* [Source data]:
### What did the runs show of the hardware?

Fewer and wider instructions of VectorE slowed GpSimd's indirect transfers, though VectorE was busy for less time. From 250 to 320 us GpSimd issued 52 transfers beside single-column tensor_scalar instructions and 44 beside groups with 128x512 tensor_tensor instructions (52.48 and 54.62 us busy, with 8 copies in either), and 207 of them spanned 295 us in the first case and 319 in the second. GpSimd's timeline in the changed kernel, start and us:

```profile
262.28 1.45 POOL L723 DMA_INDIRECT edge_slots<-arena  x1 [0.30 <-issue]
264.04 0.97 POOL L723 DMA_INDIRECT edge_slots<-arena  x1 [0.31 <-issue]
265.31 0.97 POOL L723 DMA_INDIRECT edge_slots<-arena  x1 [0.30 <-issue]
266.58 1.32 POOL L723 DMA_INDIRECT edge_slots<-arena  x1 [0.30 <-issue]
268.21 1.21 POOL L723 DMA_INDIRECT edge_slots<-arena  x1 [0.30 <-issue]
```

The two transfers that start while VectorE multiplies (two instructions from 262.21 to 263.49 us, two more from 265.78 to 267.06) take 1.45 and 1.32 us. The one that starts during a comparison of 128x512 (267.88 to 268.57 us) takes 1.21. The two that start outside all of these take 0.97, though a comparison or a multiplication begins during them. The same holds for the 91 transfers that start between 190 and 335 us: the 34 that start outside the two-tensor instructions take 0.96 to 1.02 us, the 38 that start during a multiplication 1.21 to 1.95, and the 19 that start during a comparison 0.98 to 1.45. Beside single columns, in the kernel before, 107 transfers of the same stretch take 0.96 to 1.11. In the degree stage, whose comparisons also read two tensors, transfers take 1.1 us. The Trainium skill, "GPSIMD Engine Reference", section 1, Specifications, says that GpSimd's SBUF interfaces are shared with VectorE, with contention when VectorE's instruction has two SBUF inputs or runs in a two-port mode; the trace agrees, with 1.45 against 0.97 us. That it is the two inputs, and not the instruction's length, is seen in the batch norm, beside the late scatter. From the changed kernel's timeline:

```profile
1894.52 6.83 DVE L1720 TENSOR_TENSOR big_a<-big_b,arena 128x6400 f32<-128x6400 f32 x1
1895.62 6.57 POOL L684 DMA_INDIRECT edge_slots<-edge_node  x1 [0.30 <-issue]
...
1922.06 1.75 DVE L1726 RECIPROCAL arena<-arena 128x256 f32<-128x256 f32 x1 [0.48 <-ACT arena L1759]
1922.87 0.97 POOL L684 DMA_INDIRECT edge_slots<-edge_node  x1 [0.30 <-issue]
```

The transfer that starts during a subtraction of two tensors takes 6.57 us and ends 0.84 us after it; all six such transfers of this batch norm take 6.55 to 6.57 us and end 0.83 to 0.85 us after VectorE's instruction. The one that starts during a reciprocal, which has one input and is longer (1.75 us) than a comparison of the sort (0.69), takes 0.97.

* [Your task]:
This exercise calls for the entries to be restated exactly.

* [Reply to the exercise]:
### What did the runs show of the hardware?

Fewer and wider instructions of VectorE slowed GpSimd's indirect transfers, though VectorE was busy for less time. From 250 to 320 us GpSimd issued 52 transfers beside single-column tensor_scalar instructions and 44 beside groups with 128x512 tensor_tensor instructions (52.48 and 54.62 us busy, with 8 copies in either), and 207 of them spanned 295 us in the first case and 319 in the second. GpSimd's timeline in the changed kernel, start and us:

```profile
262.28 1.45 POOL L723 DMA_INDIRECT edge_slots<-arena  x1 [0.30 <-issue]
264.04 0.97 POOL L723 DMA_INDIRECT edge_slots<-arena  x1 [0.31 <-issue]
265.31 0.97 POOL L723 DMA_INDIRECT edge_slots<-arena  x1 [0.30 <-issue]
266.58 1.32 POOL L723 DMA_INDIRECT edge_slots<-arena  x1 [0.30 <-issue]
268.21 1.21 POOL L723 DMA_INDIRECT edge_slots<-arena  x1 [0.30 <-issue]
```

The two transfers that start while VectorE multiplies (two instructions from 262.21 to 263.49 us, two more from 265.78 to 267.06) take 1.45 and 1.32 us. The one that starts during a comparison of 128x512 (267.88 to 268.57 us) takes 1.21. The two that start outside all of these take 0.97, though a comparison or a multiplication begins during them. The same holds for the 91 transfers that start between 190 and 335 us: the 34 that start outside the two-tensor instructions take 0.96 to 1.02 us, the 38 that start during a multiplication 1.21 to 1.95, and the 19 that start during a comparison 0.98 to 1.45. Beside single columns, in the kernel before, 107 transfers of the same stretch take 0.96 to 1.11. In the degree stage, whose comparisons also read two tensors, transfers take 1.1 us. The Trainium skill, "GPSIMD Engine Reference", section 1, Specifications, says that GpSimd's SBUF interfaces are shared with VectorE, with contention when VectorE's instruction has two SBUF inputs or runs in a two-port mode; the trace agrees, with 1.45 against 0.97 us. That it is the two inputs, and not the instruction's length, is seen in the batch norm, beside the late scatter. From the changed kernel's timeline:

```profile
1894.52 6.83 DVE L1720 TENSOR_TENSOR big_a<-big_b,arena 128x6400 f32<-128x6400 f32 x1
1895.62 6.57 POOL L684 DMA_INDIRECT edge_slots<-edge_node  x1 [0.30 <-issue]
...
1922.06 1.75 DVE L1726 RECIPROCAL arena<-arena 128x256 f32<-128x256 f32 x1 [0.48 <-ACT arena L1759]
1922.87 0.97 POOL L684 DMA_INDIRECT edge_slots<-edge_node  x1 [0.30 <-issue]
```

The transfer that starts during a subtraction of two tensors takes 6.57 us and ends 0.84 us after it; all six such transfers of this batch norm take 6.55 to 6.57 us and end 0.83 to 0.85 us after VectorE's instruction. The one that starts during a reciprocal, which has one input and is longer (1.75 us) than a comparison of the sort (0.69), takes 0.97.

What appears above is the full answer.